Journal of Allergy and Clinical Immunology: In Practice 2020;8(3):980-988.e10.

It is known that patients with allergic inflammation generally demonstrate a better short-term response to inhaled corticosteroids (ICSs); however, studies regarding long-term effects are few. In this study, Marcon et al, examined whether allergic sensitization can modify the association between ICS use and lung function decline over a 20-year span in adult asthma, via mining data from the European Community Respiratory Health Survey. The authors measured ICS use (no use and use for 8 years) and FEV1 decline among subjects with asthma over the 2 periods between consecutive examinations, exploring whether the association between ICS use and FEV1 decline was modified by allergic sensitization (IgE > 0.35 kU/L for any of house-dust mite, timothy grass, cat, or Cladosporium). They found that FEV1 decline was similar for non-ICS users, as well as ICS users for less than 1.3 years, with and without allergic sensitization. However, among subjects on ICSs for a longer period, sensitization was associated with an attenuated decline (Pinteraction = .006): in the group treated for more than 8 years;  with FEV1 decline on average 27 mL/y (95% CIBonferroni-adjusted, 11-42) lower for subjects with sensitization compared with non-sensitized subjects. Overall, this indicates that biomarkers of allergy can predict a more favorable long-term response to ICSs.

Allergen immunotherapy: What is the added value of real-world evidence from retrospective claims database studies?
Devillier P, Demoly P, Molimard M
Expert Review of Respiratory Medicine 2020; Published online ahead of print (4 March)

While randomized controlled trials (RCTs) have demonstrated that allergen immunotherapy (AIT) has proven long-term efficacy in patients with allergic rhinitis (AR), they have limited generalizability and there is growing recognition that real-world evidence (RWE) is necessary to provide complementary data to those of RCTs and corroborate their findings in the real world setting.

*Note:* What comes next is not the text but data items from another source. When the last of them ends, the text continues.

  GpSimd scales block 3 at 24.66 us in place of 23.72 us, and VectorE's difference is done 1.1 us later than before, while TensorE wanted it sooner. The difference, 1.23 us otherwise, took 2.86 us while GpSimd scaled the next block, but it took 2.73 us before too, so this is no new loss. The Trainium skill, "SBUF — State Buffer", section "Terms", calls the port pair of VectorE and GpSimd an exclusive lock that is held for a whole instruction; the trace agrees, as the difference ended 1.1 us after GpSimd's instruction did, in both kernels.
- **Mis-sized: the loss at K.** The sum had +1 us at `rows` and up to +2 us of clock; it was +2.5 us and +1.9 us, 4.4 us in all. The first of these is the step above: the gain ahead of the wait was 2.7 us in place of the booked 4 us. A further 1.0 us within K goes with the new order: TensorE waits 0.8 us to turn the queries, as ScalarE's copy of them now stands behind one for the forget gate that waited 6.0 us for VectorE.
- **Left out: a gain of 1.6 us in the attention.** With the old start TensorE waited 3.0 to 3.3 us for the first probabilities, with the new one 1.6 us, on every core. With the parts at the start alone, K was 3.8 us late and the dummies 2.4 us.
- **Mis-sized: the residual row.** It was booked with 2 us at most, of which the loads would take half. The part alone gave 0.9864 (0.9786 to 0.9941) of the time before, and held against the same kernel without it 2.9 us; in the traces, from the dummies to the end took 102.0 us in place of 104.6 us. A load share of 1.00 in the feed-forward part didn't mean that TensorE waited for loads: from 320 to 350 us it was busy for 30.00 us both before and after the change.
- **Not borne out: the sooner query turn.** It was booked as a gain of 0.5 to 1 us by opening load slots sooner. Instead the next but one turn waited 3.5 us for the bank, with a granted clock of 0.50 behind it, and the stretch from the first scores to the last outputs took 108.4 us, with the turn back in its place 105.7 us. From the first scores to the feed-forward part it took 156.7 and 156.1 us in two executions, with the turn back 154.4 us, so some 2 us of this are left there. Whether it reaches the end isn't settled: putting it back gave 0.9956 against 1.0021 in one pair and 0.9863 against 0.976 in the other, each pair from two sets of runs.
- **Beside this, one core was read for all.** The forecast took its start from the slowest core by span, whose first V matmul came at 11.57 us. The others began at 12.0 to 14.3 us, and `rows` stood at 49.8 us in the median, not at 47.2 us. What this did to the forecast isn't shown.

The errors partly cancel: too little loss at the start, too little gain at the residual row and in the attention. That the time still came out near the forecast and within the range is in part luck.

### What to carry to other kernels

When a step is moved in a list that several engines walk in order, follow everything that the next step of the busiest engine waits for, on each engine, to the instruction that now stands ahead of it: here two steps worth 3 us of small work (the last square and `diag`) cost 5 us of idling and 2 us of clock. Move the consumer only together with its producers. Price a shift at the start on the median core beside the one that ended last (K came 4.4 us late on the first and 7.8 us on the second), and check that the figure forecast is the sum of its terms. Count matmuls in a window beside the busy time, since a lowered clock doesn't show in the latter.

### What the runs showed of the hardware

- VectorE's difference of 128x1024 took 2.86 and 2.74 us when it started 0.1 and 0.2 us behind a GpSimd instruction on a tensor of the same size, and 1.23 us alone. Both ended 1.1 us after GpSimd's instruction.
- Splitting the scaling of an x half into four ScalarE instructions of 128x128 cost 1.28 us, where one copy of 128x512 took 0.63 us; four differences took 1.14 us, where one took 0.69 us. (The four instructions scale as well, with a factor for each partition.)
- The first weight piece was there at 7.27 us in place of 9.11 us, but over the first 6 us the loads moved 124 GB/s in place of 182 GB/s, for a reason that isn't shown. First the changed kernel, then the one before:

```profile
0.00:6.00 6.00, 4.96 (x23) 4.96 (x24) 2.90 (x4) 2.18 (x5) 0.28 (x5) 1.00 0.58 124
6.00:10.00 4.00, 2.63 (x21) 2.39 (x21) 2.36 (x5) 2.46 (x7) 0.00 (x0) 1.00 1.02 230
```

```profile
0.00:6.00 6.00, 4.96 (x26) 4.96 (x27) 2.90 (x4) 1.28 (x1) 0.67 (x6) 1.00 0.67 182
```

Until recently, data from the real-world setting investigating the benefits of AIT for the treatment of patients with grass and birch pollen-associated AR were sparse. New retrospective claims database studies from France and Germany have confirmed the sustained benefits of grass and birch pollen AIT in terms of significantly reduced progression of AR and asthma, and a significantly decreased risk of new-onset asthma. In this article, the authors explore the value of RWE, alongside data from traditional RCTs, focusing on the potential strengths and limitations of each.

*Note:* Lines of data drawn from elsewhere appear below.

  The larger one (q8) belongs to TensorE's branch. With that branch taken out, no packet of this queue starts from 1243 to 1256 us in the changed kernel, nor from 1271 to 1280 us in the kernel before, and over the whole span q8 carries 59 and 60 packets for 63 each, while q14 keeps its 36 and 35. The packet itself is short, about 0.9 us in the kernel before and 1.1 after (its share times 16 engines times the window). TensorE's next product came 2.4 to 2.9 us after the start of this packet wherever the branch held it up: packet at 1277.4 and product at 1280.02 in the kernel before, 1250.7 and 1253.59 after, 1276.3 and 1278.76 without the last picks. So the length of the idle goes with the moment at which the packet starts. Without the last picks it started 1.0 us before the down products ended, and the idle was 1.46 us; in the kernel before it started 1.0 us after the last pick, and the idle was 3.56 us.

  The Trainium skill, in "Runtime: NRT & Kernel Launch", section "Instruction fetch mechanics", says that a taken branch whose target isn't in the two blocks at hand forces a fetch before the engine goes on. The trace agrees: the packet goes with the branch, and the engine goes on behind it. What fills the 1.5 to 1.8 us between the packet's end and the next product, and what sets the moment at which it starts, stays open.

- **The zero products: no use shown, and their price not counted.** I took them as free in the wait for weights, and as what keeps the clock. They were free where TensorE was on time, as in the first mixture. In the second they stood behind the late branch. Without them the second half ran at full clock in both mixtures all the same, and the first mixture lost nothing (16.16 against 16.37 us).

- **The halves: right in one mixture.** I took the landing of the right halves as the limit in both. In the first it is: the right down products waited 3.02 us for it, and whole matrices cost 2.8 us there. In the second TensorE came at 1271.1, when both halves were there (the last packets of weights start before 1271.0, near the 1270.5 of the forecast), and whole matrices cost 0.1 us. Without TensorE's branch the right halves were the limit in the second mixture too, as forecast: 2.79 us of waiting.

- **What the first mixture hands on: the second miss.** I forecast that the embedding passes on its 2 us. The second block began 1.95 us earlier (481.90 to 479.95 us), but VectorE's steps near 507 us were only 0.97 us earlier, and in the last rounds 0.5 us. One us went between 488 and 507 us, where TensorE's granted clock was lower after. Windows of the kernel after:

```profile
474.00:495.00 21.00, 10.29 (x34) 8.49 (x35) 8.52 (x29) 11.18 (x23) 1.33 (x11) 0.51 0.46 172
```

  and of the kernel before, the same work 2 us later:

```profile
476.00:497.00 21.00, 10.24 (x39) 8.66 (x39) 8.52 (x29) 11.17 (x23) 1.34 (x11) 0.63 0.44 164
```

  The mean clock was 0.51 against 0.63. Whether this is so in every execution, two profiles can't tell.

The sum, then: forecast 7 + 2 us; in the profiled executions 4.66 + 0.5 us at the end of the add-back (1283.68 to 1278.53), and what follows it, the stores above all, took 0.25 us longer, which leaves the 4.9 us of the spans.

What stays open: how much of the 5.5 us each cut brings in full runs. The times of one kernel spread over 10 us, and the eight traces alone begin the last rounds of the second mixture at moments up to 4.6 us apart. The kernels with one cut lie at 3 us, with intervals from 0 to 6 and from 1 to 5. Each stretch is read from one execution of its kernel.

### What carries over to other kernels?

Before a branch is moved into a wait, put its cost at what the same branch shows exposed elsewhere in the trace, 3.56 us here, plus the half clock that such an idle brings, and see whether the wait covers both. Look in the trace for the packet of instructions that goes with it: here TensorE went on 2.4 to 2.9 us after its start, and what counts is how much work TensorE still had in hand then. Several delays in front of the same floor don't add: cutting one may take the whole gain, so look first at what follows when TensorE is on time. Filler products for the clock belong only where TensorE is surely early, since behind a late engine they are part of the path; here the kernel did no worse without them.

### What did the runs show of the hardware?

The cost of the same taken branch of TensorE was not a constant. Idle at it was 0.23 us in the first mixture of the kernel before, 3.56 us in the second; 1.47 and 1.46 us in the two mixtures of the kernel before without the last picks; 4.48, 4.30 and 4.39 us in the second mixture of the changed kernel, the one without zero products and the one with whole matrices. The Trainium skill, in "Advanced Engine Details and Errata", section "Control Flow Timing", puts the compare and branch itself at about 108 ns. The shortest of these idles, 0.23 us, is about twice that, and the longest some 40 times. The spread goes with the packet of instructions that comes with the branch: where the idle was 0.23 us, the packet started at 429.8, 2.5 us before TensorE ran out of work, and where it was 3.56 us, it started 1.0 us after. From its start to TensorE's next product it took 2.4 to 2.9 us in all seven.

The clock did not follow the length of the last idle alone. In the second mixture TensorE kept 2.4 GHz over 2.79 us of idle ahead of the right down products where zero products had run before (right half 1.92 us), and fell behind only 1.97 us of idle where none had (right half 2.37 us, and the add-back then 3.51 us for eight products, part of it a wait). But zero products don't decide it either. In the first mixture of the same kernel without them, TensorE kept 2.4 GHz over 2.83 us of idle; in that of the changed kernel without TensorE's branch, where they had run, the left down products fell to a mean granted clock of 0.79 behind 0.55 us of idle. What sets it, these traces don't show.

Adherence to prescribed e-diary recording by patients with seasonal allergic rhinitis: Observational study
Di Fraia M, Tripodi S, Arasi S, Dramburg S, Castelli S et al.
Journal of Medical Internet Research 2020;22(3):e16642

Electronic clinical diaries allow recording of disease severity scores in tandem with pollen exposure, which aids in making a clear diagnosis of seasonal allergic rhinitis. Unfortunately, prior studies have shown that patients who spontaneously download an e-diary app have a very low adherence to their recording. The objective of this study was to assess adherence of patients with seasonal allergic rhinitis to symptom recording via e-diary as explicitly prescribed by an allergist (within a blended care approach). In the pilot phase of the study, the authors recruited Italian children (Rome, Italy) and adults (Pordenone, Italy) with seasonal allergic rhinitis and instructed them to record their symptoms, medication intake, and general conditions daily through a mobile app (Allergy.Monitor) during the relevant pollen season. In the 194 subjects recruited, there was an impressive level of adherence demonstrated, but use slowly declined during monitoring in 3 phases – phase A: first week, ≥1267/1358, 90%; phase B: second to sixth week, 4992/5884, 80% to 90%; and phase C: seventh week onward, 2063/2606, 70% to 80%. The authors conclude that this study supports the use of e-diaries in addition to face-to-face visits for diagnosis and treatment of seasonal allergic rhinitis and deserves further investigation via a real-life study.